Learning Objectives

Package Checking

Common issues

Continuous Integration

  • You can set up GitHub Actions so that it will run R CMD check on multiple virtual machines (Windows, Mac, or Ubuntu) each time you push. This is really great for making sure your package is robust and constantly being checked.

  • Automatic checking each time you make a change is called continuous integration.

  • In a package, run

    usethis::use_github_action_check_standard()
  • Running this will create a new file in a hidden folder via the path “.github/workflows/R-CMD-check.yaml”. This YAML file contains instructions for setting up a virtual machine, installing R and your dependencies, and running R CMD check.
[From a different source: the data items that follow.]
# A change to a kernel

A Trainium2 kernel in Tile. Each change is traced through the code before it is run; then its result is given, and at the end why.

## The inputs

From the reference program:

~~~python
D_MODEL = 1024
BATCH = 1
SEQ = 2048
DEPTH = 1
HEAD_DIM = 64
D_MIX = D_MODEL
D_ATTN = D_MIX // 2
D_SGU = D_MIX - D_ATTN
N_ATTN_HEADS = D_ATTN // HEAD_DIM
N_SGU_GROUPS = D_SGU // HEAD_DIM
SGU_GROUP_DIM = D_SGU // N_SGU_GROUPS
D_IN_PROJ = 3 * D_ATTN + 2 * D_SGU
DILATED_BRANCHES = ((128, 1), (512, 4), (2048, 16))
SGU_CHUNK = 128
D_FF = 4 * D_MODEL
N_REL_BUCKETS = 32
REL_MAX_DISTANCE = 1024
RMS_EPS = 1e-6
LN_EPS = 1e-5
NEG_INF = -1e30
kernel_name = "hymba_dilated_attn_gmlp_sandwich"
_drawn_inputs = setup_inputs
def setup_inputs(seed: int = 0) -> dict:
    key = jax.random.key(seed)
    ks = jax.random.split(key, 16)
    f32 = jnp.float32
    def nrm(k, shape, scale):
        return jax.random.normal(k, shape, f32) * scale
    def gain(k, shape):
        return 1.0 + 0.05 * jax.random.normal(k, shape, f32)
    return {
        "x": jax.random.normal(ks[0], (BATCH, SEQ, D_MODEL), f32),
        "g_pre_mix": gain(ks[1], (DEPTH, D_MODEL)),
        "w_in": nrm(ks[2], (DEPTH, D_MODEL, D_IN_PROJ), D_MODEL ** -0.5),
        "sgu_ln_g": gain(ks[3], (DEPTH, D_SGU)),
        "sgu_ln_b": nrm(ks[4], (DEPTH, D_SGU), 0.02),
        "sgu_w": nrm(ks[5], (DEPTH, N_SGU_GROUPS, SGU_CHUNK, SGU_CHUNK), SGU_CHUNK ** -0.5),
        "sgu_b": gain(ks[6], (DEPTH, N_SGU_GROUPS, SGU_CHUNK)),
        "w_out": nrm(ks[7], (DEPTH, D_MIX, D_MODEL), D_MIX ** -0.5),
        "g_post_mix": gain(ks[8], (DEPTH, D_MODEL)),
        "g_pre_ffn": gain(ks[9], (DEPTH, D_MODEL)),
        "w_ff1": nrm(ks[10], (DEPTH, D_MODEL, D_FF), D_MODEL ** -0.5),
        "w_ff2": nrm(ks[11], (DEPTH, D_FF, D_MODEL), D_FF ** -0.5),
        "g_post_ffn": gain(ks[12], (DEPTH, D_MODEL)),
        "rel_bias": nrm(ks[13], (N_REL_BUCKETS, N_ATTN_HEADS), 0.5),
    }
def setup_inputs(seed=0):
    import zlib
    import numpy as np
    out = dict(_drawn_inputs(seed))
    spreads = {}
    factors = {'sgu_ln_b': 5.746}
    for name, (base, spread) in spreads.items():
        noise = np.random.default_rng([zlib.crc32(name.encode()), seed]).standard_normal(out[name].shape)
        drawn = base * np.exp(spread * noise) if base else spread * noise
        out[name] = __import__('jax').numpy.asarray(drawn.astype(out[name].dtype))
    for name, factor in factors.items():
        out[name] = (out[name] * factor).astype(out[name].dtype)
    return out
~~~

  • To use it, simply commit your files and push to GitHub, then wait for the checks to run. You can see their progress by clicking on the “Actions” tab on the GitHub page of your package.

  • It’s not too important to know what that file does, but there are some parts that you may need to edit.

  • You may comment out one of the operating systems for the check if you know that the error is artificial. Use # for comments in a YAML file. Below, I comment out the Mac.

    strategy:
      fail-fast: false
      matrix:
        config:
          - {os: windows-latest, r: 'release'}
          # - {os: macOS-latest, r: 'release'}
          - {os: ubuntu-20.04, r: 'release', rspm: "https://packagemanager.rstudio.com/cran/__linux__/focal/latest"}
          - {os: ubuntu-20.04, r: 'devel', rspm: "https://packagemanager.rstudio.com/cran/__linux__/focal/latest"}
  • Sometimes (but rarely) you need to fix the install code for the dependencies. Onetime {remotes} was failing to install the correct Bioconductor packages I needed, so I had to edit it this way:

    - name: Install dependencies
      run: |
        remotes::install_deps(dependencies = TRUE)
        remotes::install_cran("rcmdcheck")
        install.packages("BiocManager") # new line
        BiocManager::install("VariantAnnotation") # new line
      shell: Rscript {0}
  • You can see a variety of other YAML files at https://github.com/r-lib/actions/tree/v1/examples

Exercise

Recall the simreg() example from the Testing lecture. Use the edit-check workflow to further develop your package with the following capabilities:

  1. In simreg(), instead of simulating \(x\) from a standard normal, give the user the ability to choose the variance of \(x\), which we will call \(\tau^2\).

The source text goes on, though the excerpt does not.